_Work instructions_
Every line of the material that mentions the word "with" should be copied out.

_Input for this task_
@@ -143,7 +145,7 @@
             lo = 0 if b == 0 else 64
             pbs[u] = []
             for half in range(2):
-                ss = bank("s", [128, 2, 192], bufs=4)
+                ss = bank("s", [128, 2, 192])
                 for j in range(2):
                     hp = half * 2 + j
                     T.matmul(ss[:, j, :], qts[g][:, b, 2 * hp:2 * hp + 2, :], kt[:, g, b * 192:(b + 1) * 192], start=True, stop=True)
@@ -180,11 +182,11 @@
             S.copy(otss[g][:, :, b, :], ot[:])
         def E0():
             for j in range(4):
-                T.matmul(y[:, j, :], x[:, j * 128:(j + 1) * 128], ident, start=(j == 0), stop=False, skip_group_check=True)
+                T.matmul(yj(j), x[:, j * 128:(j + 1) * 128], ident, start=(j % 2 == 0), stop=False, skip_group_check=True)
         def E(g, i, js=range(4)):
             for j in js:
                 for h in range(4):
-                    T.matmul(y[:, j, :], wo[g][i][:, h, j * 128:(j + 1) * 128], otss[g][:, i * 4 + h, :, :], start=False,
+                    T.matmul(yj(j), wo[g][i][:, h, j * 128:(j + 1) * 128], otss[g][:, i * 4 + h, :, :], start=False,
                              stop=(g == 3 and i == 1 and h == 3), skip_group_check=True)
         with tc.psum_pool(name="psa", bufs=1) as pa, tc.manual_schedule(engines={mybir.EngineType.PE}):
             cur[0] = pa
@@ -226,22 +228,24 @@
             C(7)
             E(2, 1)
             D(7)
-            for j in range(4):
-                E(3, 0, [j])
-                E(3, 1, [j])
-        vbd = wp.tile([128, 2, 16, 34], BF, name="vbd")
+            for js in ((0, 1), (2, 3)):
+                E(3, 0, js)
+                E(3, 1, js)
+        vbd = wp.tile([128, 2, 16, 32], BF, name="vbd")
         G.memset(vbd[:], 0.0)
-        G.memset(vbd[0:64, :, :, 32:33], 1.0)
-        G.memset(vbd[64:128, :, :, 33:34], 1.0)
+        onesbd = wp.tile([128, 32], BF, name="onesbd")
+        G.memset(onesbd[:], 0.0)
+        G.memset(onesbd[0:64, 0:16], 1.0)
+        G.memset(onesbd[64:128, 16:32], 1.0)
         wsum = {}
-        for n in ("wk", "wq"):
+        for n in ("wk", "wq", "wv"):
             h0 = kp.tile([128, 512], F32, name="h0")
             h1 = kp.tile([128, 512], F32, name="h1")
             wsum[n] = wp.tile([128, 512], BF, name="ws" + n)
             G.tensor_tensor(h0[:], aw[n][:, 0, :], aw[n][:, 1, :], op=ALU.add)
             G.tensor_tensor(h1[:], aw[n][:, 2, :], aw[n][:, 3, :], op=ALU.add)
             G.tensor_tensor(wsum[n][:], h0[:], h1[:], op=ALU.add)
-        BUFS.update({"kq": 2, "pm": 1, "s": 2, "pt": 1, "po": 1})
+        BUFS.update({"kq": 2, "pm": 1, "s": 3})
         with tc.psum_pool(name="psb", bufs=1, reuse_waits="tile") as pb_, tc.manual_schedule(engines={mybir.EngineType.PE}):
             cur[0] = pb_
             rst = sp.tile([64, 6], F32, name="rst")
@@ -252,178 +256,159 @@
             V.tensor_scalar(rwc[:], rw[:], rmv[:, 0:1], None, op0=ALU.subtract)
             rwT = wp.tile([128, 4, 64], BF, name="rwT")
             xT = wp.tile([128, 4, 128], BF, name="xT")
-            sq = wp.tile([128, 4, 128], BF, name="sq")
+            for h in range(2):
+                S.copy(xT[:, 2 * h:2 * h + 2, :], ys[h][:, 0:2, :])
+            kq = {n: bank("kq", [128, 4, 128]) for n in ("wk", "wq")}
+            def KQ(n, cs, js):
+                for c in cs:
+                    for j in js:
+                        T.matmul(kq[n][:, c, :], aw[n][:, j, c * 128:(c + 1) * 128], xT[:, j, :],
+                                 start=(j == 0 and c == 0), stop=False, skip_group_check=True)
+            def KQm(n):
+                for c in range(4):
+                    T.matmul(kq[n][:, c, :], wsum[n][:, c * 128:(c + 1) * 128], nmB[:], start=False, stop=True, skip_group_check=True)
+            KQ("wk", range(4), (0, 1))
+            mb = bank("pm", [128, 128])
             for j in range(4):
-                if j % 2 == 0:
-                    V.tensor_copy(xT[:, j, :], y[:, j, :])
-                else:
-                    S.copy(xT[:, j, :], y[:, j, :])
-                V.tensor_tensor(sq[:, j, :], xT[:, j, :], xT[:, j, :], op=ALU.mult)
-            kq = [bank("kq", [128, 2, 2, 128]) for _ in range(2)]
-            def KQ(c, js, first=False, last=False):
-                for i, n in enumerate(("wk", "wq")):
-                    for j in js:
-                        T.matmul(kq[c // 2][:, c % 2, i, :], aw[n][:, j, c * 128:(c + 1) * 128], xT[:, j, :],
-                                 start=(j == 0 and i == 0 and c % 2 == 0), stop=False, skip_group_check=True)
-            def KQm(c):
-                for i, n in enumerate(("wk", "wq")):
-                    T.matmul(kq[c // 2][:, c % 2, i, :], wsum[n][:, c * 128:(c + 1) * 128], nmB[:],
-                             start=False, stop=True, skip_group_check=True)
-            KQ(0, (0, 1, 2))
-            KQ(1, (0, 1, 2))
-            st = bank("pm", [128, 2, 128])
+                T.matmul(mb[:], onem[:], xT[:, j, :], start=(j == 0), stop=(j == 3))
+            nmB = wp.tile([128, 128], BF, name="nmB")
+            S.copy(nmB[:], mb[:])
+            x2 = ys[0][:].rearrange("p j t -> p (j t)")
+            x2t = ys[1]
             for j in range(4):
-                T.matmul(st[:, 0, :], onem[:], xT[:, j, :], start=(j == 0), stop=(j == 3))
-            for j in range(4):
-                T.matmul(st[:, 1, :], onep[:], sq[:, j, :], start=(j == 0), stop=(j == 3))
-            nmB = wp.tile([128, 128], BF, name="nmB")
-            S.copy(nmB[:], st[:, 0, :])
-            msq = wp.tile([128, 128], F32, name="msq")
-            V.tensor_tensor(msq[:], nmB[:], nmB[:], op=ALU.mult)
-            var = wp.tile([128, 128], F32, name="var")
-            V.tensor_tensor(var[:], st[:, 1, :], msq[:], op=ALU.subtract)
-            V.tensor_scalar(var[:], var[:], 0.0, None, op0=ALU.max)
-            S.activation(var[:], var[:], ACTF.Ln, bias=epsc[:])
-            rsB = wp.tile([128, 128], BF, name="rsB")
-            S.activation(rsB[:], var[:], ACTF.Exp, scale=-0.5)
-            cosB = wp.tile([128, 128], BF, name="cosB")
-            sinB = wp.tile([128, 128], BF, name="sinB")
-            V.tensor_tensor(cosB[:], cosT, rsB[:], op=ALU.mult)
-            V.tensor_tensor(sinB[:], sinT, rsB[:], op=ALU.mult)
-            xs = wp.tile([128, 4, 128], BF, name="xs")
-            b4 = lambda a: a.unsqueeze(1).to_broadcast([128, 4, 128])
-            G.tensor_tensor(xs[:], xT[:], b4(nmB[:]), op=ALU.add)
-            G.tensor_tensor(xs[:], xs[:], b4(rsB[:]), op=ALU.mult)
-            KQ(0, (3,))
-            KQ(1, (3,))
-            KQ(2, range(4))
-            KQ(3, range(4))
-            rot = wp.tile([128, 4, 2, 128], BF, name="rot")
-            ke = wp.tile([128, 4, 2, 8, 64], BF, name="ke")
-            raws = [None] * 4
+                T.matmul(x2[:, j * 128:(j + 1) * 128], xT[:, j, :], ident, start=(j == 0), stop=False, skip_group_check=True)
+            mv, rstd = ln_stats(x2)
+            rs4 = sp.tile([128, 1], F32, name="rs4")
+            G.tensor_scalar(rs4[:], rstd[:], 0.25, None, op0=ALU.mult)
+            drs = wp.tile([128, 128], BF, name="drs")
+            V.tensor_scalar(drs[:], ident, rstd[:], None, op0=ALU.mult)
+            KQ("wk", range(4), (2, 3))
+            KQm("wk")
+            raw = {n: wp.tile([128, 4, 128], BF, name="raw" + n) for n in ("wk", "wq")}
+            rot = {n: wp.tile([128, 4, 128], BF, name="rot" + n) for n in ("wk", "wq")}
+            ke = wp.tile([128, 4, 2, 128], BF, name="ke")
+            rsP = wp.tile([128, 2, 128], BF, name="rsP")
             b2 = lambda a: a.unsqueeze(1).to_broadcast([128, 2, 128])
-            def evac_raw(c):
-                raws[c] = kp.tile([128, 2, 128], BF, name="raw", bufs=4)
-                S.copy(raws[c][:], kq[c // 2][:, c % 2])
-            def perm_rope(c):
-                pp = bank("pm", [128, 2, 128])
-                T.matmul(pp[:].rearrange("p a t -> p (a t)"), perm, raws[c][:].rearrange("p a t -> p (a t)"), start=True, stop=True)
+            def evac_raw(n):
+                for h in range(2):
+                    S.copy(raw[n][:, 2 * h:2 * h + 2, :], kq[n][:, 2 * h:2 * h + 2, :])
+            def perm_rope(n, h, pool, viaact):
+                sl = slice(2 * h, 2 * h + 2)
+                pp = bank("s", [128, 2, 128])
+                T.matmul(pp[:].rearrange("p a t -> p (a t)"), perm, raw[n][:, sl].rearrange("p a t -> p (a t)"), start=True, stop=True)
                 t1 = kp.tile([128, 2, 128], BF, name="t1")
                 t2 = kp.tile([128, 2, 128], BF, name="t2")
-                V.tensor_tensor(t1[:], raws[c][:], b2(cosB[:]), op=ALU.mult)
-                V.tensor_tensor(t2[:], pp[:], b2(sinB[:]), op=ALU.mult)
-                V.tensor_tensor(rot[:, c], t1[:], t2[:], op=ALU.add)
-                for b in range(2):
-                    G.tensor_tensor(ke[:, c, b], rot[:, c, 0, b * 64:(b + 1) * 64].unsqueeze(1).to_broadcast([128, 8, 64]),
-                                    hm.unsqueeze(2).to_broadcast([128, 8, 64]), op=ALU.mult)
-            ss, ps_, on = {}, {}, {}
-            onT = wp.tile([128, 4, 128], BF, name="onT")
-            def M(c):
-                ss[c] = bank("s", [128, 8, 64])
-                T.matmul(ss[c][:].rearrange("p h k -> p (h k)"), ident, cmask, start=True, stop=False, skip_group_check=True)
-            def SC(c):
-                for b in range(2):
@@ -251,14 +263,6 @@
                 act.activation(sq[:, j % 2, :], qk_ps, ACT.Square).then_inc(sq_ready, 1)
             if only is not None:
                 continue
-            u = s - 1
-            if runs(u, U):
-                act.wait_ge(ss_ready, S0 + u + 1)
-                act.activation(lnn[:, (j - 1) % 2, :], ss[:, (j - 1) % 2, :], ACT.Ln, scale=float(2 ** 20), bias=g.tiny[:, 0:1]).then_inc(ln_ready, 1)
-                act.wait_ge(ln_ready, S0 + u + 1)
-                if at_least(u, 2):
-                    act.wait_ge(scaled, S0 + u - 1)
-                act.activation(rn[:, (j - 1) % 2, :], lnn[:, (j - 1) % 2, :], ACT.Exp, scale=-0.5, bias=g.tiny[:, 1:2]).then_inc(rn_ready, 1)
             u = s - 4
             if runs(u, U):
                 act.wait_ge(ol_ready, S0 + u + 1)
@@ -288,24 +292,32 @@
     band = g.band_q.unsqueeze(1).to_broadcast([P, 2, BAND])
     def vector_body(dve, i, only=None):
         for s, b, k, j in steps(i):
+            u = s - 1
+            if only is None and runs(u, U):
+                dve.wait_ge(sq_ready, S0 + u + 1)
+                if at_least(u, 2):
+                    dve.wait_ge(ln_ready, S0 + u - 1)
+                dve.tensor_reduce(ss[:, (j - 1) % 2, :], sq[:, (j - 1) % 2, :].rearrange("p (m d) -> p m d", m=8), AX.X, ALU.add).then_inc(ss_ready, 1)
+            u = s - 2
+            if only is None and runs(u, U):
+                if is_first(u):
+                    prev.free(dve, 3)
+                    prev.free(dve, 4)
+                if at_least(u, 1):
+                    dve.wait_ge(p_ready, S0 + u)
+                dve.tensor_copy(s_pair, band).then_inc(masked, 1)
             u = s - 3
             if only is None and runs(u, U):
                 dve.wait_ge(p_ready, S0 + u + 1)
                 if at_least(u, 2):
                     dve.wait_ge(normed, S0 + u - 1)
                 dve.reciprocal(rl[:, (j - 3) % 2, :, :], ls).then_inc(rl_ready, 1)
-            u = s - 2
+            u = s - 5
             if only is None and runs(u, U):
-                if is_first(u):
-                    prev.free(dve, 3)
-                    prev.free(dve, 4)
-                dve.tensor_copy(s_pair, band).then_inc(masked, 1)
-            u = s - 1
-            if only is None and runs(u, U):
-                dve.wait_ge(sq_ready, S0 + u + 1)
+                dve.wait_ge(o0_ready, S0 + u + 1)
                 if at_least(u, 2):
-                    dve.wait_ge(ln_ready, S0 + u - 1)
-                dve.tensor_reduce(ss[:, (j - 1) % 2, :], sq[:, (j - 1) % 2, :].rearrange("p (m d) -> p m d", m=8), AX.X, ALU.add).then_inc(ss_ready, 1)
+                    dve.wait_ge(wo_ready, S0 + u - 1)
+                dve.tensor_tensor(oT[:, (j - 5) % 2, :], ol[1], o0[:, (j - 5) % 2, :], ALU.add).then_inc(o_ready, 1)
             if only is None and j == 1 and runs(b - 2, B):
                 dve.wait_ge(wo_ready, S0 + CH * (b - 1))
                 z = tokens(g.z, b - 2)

_Your solution_
         with tc.psum_pool(name="psa", bufs=1) as pa, tc.manual_schedule(engines={mybir.EngineType.PE}):
         with tc.psum_pool(name="psb", bufs=1, reuse_waits="tile") as pb_, tc.manual_schedule(engines={mybir.EngineType.PE}):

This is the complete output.